Primero le entregó increíblemente la pelota a un rival en la salida y luego, recuperado el balón, permitió que se lo robaran. Ledezma, bien habilitado, aprovechó la gentileza para marcar un segundo gol que podía ser lapidario.

Colo Colo, hasta ese momento, sólo se había perdido un gol increíble, cuando a los 20 minutos Parraguez elevó solo en la boca del arco. Así de pobre fue la producción alba durante esa primera etapa.

Salas, para el segundo tiempo, mandó a la cancha a Mouche y a Blandi. Y como Colo Colo atacó mucho más desde el minuto uno, cabe preguntarse: ¿por qué no jugaron desde el inicio, si ambos estaban en condiciones?

A favor del repliegue itálico, Colo Colo cargó la cancha hacia el arco sur, aunque con mucho más ímpetu que claridad. ¿Mejoró? Claro que sí, entre otras cosas porque era muy difícil, casi imposible, seguir jugando tan mal, pero nunca tuvo esa precisión y fineza que se requiere en el área para sacar partido frente a una defensa que, como la de Audax, estuvo siempre muy aplicada y dispuesta, en último término, a alejar el peligro para cualquier parte.

Y cuando esa defensa expedita llegó a flaquear, apareció el meta Devecchi para ahogar dos o tres veces el grito de gol albo.

Apenas comenzado el torneo, Colo Colo ya mira desde lejos a los punteros. Lo peor: ¿hasta dónde podrá mejorar con Mouche y Blandi partiendo desde el inicio? Dicho claramente, el panorama albo se ve muy poco propicio. Mucho menos si se observa que, la próxima semana, deberá enfrentar nada menos que a Universidad Católica, un equipo que mantiene la solidez de sus últimas dos temporadas.

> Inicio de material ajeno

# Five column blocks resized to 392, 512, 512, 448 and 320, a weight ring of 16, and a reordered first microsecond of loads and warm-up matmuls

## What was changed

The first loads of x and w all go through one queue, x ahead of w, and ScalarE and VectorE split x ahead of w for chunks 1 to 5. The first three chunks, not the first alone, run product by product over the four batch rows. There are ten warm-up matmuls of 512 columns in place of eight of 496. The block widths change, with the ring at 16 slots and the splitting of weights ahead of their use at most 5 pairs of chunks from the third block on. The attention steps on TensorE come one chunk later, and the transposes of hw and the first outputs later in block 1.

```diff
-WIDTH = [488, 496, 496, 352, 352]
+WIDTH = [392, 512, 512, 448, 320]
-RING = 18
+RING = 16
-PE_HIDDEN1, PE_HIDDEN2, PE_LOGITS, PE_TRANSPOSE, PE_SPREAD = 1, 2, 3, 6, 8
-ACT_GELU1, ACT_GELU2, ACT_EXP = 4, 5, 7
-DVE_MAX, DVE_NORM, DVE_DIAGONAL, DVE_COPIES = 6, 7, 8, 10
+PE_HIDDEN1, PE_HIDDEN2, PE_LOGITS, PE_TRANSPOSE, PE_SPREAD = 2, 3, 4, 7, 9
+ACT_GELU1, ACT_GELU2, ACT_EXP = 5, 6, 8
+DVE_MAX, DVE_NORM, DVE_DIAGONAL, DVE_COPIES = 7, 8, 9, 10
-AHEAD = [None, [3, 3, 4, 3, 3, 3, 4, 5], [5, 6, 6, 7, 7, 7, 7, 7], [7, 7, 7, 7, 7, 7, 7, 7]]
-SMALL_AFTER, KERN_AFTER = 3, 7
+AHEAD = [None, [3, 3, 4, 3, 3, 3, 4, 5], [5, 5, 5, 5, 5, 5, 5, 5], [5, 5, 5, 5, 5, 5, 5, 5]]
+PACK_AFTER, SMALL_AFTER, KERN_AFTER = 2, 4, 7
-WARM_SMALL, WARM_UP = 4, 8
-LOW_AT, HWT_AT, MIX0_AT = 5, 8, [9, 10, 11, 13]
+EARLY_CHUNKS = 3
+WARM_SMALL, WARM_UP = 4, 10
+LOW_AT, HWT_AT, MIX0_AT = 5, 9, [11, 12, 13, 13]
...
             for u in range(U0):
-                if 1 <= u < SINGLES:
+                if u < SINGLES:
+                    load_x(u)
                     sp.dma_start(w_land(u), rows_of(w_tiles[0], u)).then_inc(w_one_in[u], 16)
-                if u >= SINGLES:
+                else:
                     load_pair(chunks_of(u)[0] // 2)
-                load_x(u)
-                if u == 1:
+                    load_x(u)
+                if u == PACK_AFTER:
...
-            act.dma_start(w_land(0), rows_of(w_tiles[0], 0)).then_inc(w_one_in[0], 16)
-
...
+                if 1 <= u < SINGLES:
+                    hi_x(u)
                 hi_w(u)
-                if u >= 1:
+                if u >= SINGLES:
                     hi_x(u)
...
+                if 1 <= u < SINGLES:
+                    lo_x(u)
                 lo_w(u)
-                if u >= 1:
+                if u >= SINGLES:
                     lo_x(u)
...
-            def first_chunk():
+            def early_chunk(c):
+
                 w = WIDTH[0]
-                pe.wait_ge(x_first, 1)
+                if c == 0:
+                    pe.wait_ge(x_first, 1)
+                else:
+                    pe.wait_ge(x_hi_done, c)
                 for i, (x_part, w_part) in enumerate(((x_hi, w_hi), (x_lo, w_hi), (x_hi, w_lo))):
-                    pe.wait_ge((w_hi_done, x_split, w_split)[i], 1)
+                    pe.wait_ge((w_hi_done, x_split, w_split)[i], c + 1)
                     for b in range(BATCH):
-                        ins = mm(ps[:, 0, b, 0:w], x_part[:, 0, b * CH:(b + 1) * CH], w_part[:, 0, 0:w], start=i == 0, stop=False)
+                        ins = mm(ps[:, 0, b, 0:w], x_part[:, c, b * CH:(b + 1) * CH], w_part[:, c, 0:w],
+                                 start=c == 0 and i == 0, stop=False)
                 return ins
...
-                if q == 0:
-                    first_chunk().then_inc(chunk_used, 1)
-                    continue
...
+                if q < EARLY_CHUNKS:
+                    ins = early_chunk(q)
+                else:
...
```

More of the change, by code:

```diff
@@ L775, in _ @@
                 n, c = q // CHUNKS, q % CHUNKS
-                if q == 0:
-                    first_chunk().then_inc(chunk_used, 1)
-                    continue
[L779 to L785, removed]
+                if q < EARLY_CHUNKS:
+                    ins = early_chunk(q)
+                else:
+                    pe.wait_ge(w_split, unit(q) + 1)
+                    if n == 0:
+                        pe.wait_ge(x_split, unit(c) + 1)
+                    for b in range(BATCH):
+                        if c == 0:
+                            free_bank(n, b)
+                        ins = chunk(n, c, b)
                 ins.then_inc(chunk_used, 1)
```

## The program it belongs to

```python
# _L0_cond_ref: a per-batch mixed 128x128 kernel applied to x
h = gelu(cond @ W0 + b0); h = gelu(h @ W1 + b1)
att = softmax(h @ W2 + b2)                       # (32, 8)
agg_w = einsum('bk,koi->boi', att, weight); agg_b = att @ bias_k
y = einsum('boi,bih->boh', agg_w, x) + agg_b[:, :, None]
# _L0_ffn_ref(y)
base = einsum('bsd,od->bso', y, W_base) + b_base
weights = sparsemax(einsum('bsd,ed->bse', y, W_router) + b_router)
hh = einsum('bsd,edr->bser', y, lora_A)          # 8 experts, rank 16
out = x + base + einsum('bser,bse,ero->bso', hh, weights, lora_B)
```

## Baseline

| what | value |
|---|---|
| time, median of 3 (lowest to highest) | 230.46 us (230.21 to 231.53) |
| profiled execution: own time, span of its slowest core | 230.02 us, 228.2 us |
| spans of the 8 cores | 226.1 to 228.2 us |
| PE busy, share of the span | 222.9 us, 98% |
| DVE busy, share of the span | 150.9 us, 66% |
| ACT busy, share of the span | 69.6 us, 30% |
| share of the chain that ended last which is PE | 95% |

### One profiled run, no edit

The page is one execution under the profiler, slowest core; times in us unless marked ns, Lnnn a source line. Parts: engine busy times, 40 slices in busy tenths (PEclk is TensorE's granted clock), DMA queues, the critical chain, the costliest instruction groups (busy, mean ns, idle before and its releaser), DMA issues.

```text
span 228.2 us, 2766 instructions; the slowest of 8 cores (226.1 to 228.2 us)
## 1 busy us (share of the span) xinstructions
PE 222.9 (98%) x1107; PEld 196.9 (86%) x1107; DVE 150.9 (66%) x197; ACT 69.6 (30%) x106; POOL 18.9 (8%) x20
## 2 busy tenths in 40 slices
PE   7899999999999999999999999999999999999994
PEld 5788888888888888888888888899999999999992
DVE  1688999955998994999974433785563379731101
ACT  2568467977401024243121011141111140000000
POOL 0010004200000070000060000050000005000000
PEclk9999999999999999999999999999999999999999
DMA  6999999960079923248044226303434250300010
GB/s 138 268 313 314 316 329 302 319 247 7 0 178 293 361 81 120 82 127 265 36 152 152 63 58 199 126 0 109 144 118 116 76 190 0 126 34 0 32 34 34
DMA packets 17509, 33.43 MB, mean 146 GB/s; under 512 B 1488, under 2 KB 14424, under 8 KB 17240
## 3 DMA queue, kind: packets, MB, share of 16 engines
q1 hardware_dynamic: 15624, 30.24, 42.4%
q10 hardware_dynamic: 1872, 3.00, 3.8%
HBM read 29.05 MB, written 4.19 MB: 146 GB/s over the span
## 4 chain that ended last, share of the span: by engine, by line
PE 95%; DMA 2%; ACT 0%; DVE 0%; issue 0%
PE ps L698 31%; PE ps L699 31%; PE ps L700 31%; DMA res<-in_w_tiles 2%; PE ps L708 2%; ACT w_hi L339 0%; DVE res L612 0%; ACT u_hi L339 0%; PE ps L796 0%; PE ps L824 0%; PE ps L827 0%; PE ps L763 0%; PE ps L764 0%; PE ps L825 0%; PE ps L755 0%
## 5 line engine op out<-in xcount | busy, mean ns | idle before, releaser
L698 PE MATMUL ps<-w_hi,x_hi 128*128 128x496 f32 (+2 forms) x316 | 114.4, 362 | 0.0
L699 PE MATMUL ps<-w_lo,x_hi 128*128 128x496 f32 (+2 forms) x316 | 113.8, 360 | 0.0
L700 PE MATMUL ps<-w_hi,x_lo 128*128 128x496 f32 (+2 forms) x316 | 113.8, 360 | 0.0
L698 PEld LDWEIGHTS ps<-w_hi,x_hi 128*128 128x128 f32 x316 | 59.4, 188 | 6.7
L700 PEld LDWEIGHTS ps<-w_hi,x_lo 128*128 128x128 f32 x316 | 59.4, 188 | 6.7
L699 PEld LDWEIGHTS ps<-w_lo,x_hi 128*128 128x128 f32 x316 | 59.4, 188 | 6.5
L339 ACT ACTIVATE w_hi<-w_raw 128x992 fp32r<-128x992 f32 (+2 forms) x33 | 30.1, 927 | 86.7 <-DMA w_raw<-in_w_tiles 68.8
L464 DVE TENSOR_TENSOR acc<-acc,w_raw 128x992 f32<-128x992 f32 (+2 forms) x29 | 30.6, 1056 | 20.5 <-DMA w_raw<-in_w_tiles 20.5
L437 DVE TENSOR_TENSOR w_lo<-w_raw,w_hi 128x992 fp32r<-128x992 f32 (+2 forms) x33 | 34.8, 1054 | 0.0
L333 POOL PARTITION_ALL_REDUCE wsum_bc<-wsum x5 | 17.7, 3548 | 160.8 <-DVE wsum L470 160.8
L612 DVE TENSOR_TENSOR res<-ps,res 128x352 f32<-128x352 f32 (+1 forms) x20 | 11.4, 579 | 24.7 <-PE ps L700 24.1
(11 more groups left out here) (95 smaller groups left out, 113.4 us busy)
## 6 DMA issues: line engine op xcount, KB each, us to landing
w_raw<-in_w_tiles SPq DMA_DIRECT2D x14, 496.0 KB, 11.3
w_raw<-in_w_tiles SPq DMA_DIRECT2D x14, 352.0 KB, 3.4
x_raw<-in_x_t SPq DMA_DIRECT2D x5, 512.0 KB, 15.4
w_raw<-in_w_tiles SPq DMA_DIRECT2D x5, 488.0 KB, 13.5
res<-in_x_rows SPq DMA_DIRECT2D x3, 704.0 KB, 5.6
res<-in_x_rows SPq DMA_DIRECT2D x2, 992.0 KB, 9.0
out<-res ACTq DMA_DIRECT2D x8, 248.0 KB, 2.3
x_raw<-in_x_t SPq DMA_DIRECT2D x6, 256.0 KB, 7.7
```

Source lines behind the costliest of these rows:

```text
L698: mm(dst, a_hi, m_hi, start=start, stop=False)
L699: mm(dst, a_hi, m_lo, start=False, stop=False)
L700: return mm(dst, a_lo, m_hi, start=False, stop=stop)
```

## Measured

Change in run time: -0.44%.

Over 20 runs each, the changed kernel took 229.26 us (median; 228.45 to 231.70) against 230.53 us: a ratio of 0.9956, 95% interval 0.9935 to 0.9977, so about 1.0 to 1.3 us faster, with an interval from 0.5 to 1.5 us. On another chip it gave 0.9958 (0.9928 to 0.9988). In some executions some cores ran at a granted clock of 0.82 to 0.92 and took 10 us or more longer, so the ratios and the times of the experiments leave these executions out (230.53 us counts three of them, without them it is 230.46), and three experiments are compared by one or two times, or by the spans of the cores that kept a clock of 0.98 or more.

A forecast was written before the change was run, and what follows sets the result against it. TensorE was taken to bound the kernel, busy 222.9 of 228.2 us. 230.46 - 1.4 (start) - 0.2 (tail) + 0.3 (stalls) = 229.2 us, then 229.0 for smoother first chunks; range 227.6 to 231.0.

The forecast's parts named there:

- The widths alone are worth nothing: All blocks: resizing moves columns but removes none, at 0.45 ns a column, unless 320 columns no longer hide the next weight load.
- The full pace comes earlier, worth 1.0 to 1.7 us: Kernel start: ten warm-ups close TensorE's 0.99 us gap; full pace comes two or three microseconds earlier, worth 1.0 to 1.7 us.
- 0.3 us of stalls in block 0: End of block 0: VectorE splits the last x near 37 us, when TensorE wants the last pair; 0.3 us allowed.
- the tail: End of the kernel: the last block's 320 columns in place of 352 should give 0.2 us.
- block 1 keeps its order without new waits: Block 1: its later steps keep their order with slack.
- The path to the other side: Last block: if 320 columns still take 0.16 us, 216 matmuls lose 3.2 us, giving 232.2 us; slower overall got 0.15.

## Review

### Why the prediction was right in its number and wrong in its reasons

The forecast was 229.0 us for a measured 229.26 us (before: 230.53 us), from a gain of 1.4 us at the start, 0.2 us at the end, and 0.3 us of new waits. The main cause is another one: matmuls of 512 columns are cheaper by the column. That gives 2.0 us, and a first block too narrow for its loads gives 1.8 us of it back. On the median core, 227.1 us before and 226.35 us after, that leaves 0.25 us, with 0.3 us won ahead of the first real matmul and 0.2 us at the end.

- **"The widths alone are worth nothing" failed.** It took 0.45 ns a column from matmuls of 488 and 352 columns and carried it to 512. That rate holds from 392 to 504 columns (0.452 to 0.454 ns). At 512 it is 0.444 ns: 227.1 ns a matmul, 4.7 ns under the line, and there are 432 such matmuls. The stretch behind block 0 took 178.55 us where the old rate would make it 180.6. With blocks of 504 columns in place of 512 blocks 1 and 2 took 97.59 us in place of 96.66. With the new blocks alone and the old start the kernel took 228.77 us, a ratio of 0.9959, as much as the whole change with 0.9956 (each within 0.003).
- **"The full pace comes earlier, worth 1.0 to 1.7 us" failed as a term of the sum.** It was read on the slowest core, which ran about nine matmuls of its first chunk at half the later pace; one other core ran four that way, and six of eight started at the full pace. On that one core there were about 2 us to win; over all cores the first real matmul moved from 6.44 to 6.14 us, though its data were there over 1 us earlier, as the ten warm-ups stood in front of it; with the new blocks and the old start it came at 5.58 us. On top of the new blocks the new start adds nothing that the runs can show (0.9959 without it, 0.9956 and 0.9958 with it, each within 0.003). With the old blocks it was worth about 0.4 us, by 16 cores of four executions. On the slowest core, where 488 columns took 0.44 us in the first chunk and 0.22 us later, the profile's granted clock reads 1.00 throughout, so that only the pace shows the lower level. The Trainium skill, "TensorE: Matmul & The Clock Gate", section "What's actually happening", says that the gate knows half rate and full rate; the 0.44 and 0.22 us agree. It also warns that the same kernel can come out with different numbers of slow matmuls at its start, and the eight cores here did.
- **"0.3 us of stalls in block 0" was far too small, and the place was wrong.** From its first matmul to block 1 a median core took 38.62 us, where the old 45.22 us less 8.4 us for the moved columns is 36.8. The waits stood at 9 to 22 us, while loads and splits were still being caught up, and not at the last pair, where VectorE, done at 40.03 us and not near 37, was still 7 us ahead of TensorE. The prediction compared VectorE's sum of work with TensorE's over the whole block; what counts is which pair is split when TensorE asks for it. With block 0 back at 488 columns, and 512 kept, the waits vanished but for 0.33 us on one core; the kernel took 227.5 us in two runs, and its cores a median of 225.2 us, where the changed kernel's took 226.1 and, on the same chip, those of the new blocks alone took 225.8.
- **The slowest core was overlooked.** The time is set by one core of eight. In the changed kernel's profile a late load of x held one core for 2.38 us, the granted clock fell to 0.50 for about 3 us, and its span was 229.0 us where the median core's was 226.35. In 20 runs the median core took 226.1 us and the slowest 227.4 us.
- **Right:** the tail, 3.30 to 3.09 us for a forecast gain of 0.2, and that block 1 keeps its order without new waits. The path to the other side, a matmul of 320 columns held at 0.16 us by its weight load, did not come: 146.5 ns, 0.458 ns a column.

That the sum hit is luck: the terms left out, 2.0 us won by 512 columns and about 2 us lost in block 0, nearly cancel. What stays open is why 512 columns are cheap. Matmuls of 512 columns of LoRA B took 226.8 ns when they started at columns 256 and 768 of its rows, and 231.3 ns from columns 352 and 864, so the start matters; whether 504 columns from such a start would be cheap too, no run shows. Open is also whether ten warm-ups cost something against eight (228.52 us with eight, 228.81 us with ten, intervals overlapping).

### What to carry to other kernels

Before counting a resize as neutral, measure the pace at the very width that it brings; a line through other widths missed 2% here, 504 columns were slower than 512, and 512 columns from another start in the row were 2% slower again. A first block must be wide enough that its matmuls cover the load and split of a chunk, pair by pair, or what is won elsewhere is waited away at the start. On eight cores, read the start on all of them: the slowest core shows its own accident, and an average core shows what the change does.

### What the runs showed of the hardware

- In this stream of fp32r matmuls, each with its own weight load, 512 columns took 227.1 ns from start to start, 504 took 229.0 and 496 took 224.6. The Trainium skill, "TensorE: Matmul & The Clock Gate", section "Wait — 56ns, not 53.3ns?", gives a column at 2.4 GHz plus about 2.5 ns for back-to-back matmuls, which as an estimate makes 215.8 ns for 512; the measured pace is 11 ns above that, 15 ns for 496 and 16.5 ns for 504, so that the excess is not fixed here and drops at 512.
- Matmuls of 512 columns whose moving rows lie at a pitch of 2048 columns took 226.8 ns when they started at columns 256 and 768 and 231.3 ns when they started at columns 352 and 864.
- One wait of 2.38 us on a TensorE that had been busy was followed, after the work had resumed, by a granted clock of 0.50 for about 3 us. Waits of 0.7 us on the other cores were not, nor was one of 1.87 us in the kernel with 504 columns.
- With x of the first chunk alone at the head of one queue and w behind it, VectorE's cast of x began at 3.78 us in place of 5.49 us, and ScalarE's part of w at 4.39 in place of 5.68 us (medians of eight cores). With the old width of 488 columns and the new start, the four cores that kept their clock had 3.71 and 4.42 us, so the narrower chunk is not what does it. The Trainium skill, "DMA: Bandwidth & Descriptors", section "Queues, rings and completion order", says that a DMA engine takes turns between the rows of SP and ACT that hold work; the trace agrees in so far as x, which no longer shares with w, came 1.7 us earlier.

¿Este Colo Colo en Copa Libertadores? De no producirse un giro de 180 grados en su juego y en su rendimiento, el grupo que conforma lo espera como un simple partiquino.

PORMENORES

Campeonato Nacional. Partido válido por la tercera fecha.

Estadio: Nacional.

Público: 1.525 espectadores.

Arbitro: Roberto Tobar.

AUDAX ITALIANO: Devecchi; Bosso, Labrín, M. Fernández (46’ N. Fernández), Torres; Henríquez (76’ Lavandeira), Cabrera, Ledezma; Figueroa (68’ Canales), Holgado, Orellana.

COLO COLO: Cortés; Opazo, Barroso (46´Mouche), Insaurralde, De la Fuente (76’ Véjar); Provoste, Fuentes, Valencia; Bolados, Parraguez (46’ Blandi) y Suazo.

GOLES: Para Audax Italiano, Henríquez a los 39 y Ledezma a los 43’; para Colo Colo, Blandi a los 69’.

Tarjetas amarillas: en Audax Italiano, Orellana y Labrín; en Colo Colo, Fuentes, Provoste y Bolados.